Saving Downtown’s Santa Rita Hotel

During the 1970s, many Downtown Tucson buildings, including the 1917 Santa Rita addition, were covered with layers of stucco and new facades, obscuring their original designs.

Today, many of these buildings are being “excavated” and restored to their earlier glory. For example, many of the original details of the Compass Bank at 120 N. Stone were revealed after a concrete covering was removed. The Roy Place (Walgreens) Building at the corner of Stone and Pennington is now being restored.
Regrettably, buildings such as the Thrifty Drugstore on Congress Street were torn down before it was known that the original building was well-preserved beneath the false facade. In that case, a beautiful concrete art deco building was lost.
Irreplaceable landmark buildings like the Santa Rita addition are invaluable to the future of Downtown. They create a unique sense of place and shape the character of our city.

If the Santa Rita Hotel has the possibility of being restored, this is an extraordinary opportunity for economic revitalization and celebration of the city’s individuality.
This project has the power to define the future of Downtown redevelopment. Restored and integrated into a new project, it can set a higher architectural standard and demonstrate our community’s commitment to preserving our shared past.

If this building is demolished without serious conversations and honest evaluations of its reuse, a gloomy message is delivered to all potential Downtown investors.
Any citizen can stand on Scott Avenue and discern the clues to the original Santa Rita Hotel. Through the cracking plaster of the Santa Rita’s western facade, the original window configuration just below the surface can be seen. The design concepts of 1917 are still available to be recovered.

The Santa Rita Hotel also represents a tremendous quantity of embedded energy that can be conserved if the building is restored. In our energy-dependent economy, the greenest building is the one that is already built.

The irony is that the current plan for the property calls for a new Tucson Electric Power Co. headquarters built to Leadership in Energy and Environmental Design Platinum standards, but the plan does not include the re-use of the existing 1917 Santa Rita building.

Preserving and restoring the Santa Rita Hotel and other early Tucson buildings is not an argument for stopping or limiting economic reinvestment in Downtown. Actually, it focuses investment in the architectural heritage that makes Tucson special.

It is a myth that economic reinvestment and historic preservation are mutually exclusive. The only Downtown reinvestment projects that have succeeded are rooted in historic preservation, including the Hotel Congress, the Rialto Theater, the Temple of Music and Art and the Historic Depot. If TEP can come to the conclusion that preservation is a community need, everyone wins.

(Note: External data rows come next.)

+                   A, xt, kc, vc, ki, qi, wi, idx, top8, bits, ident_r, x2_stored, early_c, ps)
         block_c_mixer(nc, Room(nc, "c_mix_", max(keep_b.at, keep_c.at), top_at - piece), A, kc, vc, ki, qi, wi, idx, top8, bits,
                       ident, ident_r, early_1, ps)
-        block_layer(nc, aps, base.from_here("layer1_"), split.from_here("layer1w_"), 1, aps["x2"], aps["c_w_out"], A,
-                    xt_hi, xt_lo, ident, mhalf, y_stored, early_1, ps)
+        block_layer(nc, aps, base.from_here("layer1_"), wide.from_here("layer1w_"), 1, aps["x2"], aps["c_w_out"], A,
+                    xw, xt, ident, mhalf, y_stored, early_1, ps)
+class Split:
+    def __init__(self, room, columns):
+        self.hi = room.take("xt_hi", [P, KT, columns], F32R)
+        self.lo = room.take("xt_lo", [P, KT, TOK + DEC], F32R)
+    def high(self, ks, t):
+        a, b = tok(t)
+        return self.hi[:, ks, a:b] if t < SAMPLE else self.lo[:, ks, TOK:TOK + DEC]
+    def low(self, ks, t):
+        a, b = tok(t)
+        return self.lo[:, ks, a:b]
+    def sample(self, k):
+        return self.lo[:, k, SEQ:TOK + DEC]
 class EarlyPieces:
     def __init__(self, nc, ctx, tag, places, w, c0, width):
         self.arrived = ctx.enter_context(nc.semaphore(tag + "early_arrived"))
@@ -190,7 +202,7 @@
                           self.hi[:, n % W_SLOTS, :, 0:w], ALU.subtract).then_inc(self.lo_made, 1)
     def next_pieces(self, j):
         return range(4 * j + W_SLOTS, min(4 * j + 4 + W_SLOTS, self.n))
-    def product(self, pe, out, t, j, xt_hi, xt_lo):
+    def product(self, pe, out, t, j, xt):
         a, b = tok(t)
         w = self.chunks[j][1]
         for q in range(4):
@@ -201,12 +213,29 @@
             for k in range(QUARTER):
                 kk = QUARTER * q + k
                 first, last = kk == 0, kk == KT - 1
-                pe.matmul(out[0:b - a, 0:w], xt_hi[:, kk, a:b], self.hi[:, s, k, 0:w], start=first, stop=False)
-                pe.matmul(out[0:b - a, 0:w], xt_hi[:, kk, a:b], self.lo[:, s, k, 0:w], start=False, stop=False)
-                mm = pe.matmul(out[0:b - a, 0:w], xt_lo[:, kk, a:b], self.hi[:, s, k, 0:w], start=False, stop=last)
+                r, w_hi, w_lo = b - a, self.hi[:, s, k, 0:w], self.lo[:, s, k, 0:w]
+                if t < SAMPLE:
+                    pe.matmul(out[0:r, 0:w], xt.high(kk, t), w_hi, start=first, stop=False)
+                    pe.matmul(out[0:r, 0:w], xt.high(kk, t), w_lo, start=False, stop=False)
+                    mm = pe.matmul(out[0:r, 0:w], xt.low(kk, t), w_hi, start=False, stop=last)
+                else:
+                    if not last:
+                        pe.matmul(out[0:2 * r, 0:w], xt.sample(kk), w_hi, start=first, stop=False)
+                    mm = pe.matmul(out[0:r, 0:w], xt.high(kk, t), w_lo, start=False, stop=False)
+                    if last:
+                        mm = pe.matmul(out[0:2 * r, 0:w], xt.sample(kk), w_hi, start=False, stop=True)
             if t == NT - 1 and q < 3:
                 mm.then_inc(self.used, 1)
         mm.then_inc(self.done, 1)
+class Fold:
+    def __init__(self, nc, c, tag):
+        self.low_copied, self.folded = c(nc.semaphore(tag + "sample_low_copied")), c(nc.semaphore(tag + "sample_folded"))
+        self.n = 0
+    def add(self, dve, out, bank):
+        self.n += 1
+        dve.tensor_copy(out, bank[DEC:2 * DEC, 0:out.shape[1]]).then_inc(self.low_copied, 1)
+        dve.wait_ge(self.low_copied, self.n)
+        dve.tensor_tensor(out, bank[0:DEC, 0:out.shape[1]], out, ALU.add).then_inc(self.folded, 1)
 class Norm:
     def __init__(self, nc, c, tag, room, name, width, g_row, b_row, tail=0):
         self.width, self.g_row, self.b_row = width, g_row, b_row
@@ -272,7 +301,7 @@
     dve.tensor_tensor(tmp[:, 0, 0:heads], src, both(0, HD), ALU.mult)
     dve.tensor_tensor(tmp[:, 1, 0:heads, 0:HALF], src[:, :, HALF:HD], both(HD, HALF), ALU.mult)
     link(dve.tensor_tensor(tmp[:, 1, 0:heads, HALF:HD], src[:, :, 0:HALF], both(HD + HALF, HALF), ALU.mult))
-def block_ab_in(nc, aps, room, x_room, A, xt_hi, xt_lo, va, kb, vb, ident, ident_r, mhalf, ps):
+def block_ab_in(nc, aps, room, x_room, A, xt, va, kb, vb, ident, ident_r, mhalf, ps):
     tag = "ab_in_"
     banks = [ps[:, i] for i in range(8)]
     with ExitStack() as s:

It always seems so easy to find reasons why a building needs to be torn down. Instead, we should be looking at all the reasons why it should be saved. We all observe that the “revitalization” of the 1960s and 1970s was a catastrophic mistake. It is an enormous irony that those mistakes — the literal covering up of the facades — are today being used to justify demolition.

We will lose the distinctive quality of our Downtown if we perpetuate the mistakes of the 1970s. Let’s invest in Downtown, minimize our energy expenditures through green revitalization and restoration, maximize the return on our investment dollars, and preserve our heritage for future generations.